Ecological art is an art genre and artistic practice that seeks to preserve, remediate and/or vitalize the life forms, resources and ecology of Earth, by applying the principles of ecosystems to living species and their habitats throughout the lithosphere, atmosphere, biosphere, and hydrosphere, including wilderness, rural, suburban and urban locations. It is a distinct genre from Environmental art in that it involves functional ecological systems-restoration, as well as socially engaged, activist, community-based interventions. Ecological art also addresses politics, culture, economics, ethics and aesthetics as they impact the conditions of ecosystems. Ecological art practitioners include artists, scientists, philosophers and activists who often collaborate on restoration, remediation and public awareness projects.
ART HISTORIAN’S PERSPECTIVE
What a delight it is to learn of the EcoArt Colonnade in Miami’s Pinecrest Gardens Park honoring the outstanding work of Xavier Cortada! Cortada is one of the first artists in South Florida to engage ecological art as a practice. Over the past 15 years, his work has been seen on the pillars under I-95, and in various exhibition venues from the most humble to the most exalted. But, for me, the most important aspect of his work is not in the objects and murals which have been widely praised, it is in his ecological art process. I have described Cortada as a “choreographer” of everyday people, who learn how to dance into ecological stewardship as they perform ecologically positive actions at his direction. All the projects to be featured in the Colonnade are moments in time across a large, ongoing project that uses time as its medium: time it takes for endangered Florida plants to proliferate across many landscapes; time it takes for would be eco-stewards to absorb how to skillfully perform the dance of preservation Cortada directs; and time for multiple simultaneous conversations to happen—people to people, people to plants, plants to people, plants to animals, animals to plants, and natural systems with natural systems, all aiming for one outcome, the survival and flourishing of humans and the more-than-human animals and vegetation that keep our earthly systems in balance.
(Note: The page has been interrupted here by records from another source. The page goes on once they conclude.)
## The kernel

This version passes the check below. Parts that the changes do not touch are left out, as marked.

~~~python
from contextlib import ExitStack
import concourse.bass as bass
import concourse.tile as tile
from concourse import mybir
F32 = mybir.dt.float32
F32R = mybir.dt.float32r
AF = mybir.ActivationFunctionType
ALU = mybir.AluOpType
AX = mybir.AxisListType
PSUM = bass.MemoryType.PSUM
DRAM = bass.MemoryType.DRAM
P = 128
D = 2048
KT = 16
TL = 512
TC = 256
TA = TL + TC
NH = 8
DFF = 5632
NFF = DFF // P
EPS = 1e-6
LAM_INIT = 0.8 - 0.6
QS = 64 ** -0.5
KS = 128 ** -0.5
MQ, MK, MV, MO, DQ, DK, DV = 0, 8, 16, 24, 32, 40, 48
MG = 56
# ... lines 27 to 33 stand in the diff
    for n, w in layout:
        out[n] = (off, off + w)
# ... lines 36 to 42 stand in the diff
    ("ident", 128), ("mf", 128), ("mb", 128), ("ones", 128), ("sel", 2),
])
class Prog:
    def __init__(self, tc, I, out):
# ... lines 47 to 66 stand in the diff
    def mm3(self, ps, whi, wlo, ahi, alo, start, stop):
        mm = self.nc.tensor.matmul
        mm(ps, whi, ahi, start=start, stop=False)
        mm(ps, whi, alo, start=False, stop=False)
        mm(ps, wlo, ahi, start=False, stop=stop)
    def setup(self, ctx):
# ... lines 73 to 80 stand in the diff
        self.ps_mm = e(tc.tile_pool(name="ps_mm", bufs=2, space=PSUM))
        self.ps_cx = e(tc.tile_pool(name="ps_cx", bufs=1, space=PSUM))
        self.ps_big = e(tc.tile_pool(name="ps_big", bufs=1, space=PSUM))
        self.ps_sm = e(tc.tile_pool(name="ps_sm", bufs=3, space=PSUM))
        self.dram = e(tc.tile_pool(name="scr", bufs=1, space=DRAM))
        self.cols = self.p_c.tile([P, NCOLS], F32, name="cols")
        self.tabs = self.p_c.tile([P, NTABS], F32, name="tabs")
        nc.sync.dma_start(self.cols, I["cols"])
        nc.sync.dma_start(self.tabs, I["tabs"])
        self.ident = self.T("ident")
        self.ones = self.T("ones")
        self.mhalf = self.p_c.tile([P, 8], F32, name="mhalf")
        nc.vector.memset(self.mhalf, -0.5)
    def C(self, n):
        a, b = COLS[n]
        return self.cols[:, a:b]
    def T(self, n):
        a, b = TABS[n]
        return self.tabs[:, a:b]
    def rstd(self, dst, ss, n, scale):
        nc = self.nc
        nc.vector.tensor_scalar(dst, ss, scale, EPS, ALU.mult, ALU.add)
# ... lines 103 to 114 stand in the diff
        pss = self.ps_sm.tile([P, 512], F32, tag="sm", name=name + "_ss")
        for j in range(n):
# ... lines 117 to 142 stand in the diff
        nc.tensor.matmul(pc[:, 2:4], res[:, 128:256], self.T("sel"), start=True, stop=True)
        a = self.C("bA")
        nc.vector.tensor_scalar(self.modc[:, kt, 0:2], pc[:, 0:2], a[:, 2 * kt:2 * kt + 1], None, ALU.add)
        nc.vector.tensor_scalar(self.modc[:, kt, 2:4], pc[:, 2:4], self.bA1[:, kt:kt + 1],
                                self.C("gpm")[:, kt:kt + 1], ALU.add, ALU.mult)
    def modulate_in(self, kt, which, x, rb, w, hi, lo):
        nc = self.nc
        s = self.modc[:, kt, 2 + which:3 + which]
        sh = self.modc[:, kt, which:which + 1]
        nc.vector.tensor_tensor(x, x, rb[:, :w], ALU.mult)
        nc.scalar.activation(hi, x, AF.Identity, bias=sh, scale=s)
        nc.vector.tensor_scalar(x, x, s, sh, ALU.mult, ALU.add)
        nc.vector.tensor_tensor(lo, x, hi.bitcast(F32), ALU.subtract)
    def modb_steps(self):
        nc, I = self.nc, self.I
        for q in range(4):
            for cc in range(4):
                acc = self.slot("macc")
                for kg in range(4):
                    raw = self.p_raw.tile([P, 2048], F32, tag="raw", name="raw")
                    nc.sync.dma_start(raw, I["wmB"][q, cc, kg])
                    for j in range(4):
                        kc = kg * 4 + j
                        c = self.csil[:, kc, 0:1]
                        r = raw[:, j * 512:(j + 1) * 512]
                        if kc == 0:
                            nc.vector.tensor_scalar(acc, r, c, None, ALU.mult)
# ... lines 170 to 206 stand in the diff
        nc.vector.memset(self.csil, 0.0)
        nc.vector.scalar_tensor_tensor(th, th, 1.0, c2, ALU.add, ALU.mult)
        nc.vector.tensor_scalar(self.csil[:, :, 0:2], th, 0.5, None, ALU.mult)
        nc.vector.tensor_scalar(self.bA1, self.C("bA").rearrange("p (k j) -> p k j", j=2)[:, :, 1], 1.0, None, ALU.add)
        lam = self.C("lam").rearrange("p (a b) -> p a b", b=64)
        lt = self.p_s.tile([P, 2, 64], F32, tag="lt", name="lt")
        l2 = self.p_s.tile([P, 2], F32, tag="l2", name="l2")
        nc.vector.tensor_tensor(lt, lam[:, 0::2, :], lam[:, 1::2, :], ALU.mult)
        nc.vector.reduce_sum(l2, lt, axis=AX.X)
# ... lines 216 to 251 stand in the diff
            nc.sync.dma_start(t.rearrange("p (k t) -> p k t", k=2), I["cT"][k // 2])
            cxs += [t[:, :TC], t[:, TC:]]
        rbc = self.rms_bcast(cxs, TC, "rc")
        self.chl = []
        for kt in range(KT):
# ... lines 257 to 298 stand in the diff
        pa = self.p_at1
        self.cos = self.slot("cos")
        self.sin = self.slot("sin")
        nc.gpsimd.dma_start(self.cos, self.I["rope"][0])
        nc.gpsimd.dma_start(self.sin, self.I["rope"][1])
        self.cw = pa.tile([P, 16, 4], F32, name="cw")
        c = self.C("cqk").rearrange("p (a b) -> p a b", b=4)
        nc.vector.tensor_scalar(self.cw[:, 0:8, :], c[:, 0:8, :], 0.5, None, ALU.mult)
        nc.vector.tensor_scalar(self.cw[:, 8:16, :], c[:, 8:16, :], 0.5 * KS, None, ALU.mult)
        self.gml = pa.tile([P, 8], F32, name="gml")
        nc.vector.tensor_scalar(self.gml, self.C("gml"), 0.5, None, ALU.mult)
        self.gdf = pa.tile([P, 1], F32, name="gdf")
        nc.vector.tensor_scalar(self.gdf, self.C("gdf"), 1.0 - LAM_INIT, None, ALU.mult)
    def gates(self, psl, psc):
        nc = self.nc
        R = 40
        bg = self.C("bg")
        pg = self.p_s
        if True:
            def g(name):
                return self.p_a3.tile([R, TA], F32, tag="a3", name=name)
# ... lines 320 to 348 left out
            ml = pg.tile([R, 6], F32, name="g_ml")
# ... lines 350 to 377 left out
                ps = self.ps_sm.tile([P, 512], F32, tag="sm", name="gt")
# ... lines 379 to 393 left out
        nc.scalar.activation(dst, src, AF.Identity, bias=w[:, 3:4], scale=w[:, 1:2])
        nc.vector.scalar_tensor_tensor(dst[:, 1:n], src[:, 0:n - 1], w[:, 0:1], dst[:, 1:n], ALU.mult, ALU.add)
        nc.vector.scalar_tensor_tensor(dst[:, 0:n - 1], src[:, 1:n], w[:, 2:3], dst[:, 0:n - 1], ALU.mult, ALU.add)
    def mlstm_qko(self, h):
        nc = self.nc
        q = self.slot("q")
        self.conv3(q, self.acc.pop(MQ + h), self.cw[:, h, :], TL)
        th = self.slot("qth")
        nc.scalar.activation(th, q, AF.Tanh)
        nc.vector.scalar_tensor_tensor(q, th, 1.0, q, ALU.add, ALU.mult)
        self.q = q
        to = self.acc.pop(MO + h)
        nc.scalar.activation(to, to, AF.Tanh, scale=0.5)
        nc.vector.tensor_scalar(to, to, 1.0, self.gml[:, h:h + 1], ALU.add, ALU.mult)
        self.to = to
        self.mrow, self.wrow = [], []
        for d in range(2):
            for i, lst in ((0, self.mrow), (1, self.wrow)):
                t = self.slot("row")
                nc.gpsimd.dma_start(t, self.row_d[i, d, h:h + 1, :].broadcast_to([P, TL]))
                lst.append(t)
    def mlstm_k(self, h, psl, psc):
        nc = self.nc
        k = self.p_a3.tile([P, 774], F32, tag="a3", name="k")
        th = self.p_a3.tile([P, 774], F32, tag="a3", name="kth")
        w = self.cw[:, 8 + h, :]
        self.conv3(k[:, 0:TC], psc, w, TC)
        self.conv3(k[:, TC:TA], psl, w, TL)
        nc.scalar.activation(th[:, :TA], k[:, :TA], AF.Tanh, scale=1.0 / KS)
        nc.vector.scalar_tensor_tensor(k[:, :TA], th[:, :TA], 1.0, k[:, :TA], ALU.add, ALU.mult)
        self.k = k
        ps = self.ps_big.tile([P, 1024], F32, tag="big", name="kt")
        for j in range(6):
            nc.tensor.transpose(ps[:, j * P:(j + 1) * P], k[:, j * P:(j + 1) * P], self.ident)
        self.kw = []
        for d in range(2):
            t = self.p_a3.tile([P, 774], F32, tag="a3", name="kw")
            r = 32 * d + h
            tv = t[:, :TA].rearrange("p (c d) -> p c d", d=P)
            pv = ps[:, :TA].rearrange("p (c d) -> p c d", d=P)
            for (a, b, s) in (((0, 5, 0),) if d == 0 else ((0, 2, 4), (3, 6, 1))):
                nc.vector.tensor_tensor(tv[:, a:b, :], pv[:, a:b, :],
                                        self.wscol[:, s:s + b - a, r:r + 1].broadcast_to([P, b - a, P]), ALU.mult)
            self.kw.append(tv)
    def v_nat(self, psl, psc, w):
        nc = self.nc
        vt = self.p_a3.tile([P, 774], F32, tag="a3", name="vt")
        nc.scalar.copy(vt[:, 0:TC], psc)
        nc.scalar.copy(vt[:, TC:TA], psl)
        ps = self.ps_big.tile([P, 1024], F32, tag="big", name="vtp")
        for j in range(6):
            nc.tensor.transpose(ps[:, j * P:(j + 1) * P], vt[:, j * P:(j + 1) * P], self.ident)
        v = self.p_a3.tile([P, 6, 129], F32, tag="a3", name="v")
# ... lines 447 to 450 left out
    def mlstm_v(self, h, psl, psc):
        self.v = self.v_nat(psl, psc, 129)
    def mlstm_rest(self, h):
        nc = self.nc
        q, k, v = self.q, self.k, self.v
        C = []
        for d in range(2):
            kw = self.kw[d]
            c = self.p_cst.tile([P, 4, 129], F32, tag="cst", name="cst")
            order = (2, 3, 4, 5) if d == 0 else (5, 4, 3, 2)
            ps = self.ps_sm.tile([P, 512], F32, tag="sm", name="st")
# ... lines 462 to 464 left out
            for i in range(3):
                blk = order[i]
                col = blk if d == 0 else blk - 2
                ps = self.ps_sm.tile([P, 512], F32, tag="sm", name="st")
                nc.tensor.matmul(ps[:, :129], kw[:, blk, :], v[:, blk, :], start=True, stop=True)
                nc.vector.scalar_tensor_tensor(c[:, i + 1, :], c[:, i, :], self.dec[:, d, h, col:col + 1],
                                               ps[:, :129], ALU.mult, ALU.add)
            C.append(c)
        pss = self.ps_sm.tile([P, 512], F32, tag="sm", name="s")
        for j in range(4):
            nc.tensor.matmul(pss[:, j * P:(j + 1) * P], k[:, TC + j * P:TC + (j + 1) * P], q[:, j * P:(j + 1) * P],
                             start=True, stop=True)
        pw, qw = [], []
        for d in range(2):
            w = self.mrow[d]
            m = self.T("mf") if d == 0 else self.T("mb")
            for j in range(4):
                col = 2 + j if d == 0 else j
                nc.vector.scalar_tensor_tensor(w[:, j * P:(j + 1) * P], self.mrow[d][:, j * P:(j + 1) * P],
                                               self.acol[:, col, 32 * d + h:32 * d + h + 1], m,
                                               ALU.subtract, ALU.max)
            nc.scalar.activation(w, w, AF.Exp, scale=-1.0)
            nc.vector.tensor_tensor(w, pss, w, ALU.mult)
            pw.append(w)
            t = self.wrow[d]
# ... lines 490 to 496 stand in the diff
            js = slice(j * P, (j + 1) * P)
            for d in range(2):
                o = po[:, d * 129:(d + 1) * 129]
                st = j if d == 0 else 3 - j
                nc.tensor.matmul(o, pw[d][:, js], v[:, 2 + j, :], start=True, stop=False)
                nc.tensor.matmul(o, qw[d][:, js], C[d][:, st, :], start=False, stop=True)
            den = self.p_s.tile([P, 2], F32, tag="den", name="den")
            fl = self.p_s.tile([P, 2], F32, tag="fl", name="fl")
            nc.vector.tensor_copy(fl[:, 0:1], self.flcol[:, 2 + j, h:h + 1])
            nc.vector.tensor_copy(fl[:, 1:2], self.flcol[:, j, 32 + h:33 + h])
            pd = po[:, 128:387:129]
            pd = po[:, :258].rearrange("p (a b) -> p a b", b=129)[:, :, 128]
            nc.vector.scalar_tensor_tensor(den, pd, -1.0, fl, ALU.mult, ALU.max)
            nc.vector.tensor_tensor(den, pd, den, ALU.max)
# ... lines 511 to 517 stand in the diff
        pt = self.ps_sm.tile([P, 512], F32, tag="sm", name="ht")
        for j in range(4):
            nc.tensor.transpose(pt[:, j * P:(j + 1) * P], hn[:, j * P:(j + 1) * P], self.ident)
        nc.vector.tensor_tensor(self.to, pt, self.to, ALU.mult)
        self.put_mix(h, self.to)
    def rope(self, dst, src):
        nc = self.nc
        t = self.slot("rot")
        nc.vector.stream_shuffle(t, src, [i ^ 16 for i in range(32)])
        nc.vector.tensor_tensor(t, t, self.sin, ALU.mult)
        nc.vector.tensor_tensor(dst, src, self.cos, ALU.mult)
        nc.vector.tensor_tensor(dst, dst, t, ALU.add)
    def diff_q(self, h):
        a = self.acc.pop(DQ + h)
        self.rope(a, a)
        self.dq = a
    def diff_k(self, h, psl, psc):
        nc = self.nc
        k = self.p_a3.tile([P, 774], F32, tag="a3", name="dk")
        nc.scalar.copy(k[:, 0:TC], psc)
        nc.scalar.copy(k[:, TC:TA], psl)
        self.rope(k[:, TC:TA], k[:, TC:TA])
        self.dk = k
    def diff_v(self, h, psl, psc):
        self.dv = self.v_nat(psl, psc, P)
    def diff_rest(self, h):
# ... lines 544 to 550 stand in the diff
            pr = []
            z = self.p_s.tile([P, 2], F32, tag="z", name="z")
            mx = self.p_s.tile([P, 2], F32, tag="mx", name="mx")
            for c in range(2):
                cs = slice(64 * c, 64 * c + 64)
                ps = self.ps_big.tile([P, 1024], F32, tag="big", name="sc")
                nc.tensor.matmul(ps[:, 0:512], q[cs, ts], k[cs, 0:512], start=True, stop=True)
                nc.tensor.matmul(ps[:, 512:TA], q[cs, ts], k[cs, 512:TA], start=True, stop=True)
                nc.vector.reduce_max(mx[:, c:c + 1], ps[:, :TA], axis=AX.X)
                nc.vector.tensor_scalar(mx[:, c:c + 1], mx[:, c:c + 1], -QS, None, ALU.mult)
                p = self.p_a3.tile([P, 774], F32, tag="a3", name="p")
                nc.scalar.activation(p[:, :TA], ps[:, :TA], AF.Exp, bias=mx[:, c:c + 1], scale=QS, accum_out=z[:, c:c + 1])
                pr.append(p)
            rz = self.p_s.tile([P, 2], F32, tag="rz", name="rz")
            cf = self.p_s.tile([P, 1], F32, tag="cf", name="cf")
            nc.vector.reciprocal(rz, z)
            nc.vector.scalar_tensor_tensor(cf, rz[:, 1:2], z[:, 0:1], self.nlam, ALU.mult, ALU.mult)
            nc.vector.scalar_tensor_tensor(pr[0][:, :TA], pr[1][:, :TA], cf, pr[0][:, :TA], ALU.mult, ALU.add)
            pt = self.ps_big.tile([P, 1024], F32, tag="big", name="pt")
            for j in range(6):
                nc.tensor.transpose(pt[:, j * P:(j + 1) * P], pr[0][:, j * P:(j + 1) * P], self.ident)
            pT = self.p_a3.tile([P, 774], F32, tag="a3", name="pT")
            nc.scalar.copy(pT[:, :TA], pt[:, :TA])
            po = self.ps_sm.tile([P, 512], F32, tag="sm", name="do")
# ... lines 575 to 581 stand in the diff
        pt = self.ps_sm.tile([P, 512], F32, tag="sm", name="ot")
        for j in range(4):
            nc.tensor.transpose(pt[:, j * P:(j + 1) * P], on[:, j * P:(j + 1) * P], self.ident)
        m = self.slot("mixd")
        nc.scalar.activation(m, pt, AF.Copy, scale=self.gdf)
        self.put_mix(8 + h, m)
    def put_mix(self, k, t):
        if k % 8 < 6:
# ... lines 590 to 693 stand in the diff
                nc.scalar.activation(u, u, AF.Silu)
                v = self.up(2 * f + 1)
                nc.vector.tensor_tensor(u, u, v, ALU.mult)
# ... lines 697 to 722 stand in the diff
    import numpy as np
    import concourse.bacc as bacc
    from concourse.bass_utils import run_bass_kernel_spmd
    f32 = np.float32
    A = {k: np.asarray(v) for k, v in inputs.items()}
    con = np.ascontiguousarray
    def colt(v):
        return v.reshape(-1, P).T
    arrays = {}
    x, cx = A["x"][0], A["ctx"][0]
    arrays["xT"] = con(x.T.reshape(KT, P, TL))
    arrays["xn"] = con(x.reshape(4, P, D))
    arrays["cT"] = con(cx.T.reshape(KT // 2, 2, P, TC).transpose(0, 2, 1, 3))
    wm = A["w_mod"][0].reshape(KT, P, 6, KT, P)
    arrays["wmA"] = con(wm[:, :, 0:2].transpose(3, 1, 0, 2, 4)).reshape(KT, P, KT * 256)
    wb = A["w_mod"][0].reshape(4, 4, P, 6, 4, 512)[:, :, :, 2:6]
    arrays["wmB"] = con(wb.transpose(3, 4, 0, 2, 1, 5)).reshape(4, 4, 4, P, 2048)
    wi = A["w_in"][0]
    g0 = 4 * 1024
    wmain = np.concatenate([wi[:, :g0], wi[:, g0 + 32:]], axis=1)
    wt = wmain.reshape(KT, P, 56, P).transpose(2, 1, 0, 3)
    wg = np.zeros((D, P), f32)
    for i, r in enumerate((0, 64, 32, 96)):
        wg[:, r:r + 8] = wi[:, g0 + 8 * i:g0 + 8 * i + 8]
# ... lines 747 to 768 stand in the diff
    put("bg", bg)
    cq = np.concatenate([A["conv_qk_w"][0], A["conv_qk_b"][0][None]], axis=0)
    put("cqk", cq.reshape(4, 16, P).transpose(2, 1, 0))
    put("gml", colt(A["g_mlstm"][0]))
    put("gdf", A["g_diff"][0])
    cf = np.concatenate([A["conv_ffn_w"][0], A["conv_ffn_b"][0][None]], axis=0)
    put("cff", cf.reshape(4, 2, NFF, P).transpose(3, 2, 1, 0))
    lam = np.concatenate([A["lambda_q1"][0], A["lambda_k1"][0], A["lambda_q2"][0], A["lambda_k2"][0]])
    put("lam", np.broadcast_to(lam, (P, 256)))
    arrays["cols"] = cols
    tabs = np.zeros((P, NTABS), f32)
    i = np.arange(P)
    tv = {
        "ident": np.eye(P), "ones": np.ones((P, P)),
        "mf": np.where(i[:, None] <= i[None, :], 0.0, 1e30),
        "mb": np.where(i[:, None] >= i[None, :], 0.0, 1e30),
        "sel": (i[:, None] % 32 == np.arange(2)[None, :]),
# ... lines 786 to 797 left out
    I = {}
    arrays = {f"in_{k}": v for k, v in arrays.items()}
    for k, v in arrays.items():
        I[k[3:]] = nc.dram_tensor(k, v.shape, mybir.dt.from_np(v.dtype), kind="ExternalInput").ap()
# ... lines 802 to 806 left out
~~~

I believe Cortada’s EcoArt continuum will soon outgrow the 200 feet that the upcoming Colonnade will embrace. And so it should. We need Cortada to keep expanding his practice, and many more artists following his lead in thinking creatively about how to “stay with the trouble,” in damaged landscapes, as the scientist and philosopher Donna Haraway has encouraged us to do as dystopia become ever more real. —Mary Jo Aagerstoun, Ph. D., art historian and founder EcoArt South Florida (2007-2015) and the international FB platform Artists for Climate Action (2015 to the present).